I will trace the history of the smart home and try to Contextualize where the wise home movement sits at the bigger technology category, the Internet of Things.
It is the dead of winter and you're driving home. The use case for a thermostat that could be available over the Web was so obvious; I wondered why it took me so long. It would have been prohibitively expensive for me to heat a weekend home during the week, and a timer would not work, as I was never really sure I was going to be in the house on a weekend. The perfect solution, a thermostat that might be remotely accessed from a smartphone over the Internet to turn on the heat as I am on the highway and still a couple of hours away from getting home.
It is a thermostat that is connected to the wireless network in your dwelling. There's a corresponding downloadable program for your own Android or iPhone that, when you open it, shows you the temperature of the room. If you've got multiple zones in your home, you can see the temperature in each zone. You can even find the temperature outside your residence. Best of all, there's a friendly interface that allows you to adjust the temperature upwards or downwards.
You'd be forgiven if you thought that the it was the first Instance of a connected device that was part of the wise home. The truth is that people have been talking about and constructing some variation of a smart home for decades. When I refer to a smart home, I am referring to a home featuring intelligent technology that simplifies and automates everyday activities like turning on lights, locking the door, lowering colors, and, yes, changing the settings on your thermostat. You may call any device “smart" that is capable of doing something autonomously. A smart thermostat automatically adjusts the heat downward if there isn't any movement in my house. That is what makes it autonomous.
Fast forward to 2011 and Nest and a time when most people you knew had a smart phone. While Nest wasn't the first intelligent thermostat, they captured the technology community's creativity with a clever interface and by putting a Wi-Fi___33 chip within their thermostat which connected it to the net. I could eventually heat up my home from the street. Big companies and startups alike started to concentrate on what other devices, if connected to the Internet, could capture the public's attention and gain mass adoption.
The Wise home space fascinates me; first, since it promises to transform the way we live. Second, because it has been in the cusp of taking off for decades. And finally, as it represents big business for technology companies and tech startup entrepreneurs.

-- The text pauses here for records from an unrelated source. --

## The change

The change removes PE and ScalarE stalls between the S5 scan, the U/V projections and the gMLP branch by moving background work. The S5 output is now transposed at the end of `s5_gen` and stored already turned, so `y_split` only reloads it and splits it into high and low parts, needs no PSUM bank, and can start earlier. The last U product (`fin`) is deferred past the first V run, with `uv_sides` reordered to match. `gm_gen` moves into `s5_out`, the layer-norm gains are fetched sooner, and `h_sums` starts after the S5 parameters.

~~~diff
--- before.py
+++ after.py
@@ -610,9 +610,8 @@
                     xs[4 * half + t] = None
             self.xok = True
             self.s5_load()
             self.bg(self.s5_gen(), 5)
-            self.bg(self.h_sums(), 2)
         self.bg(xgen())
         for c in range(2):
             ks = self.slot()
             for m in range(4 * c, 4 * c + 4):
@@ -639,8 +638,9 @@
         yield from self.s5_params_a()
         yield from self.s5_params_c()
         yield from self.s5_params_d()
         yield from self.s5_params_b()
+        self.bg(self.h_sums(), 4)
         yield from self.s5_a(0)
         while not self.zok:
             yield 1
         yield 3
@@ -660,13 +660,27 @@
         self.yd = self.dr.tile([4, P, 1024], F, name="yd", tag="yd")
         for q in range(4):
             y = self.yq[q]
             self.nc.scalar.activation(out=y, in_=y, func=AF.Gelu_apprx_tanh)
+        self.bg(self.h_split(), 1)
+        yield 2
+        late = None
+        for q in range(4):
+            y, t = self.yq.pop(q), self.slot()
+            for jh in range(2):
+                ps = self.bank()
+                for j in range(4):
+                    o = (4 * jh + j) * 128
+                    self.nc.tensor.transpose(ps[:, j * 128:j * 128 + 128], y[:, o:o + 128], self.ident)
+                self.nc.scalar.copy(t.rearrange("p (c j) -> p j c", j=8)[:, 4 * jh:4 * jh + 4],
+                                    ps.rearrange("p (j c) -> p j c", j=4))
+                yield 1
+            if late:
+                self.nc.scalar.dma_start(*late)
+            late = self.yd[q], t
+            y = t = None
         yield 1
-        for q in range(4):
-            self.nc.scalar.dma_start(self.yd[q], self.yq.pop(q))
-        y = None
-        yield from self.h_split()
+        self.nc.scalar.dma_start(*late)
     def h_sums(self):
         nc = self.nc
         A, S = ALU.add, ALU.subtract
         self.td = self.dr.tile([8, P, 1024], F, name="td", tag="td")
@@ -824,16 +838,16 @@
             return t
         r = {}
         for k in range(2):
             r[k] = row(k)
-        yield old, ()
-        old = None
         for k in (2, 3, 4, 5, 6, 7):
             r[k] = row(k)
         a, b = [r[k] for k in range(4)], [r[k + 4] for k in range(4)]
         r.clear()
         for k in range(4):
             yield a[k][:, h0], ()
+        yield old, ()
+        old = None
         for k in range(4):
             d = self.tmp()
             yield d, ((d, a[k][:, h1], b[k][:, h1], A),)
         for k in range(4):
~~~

Think about smart homes as places where people live that contain Devices connected to the Internet. Firms write software to program all of these devices with a design to make your life easier. Let's imagine for a moment all the places you may want connected devices outside of the home. A car might have a system that monitors where it moves along with the wear and tear on the wheels. This could all be reported back to the cloud, sharing with the driver at a later date that is it is time to realign or change the tires. Machinery inside a factory may send out a report of their performance and subsequently be adjusted to raise the output of whatever the factory is making. The Fit bit bracelet on your wrist captures your steps and can indicate what you need to do to improve your health. All of these examples are smart devices. And all of these, including devices that compose the wise home category, are a part of the bigger category the Internet of Things, or IoT. .
The Internet of things, in a way, is not a recent concept, in There has been research on wireless sensor networks for decades, and the Internet of Things is fundamentally a wireless sensor network that's now on the Internet.
National or government point of view, you have major problems like global warming, national security, and energy management. Conceivably, the Internet of Things can help, if not to prevent them, to improve things.... In case you have some ability to monitor groundwater levels, river flows, rainfalls, you have some ability to possibly be able to predict in advance when and where flooding is going to occur. If you can manage energy better and increase energy efficiency, you can reduce energy consumption and so the effect on the environment and hold off global warming or at least slow it down. With the growth in global terrorism, some of it caused by the Internet itself, the ability to be able to better track
One more example of what a smart home community could be able of, if all of the houses were connected to a central network and communication with one another. Decentralization is a means of bringing us closer and all these Benefits through IOT are achievable through blockchain technology such as Dxchain.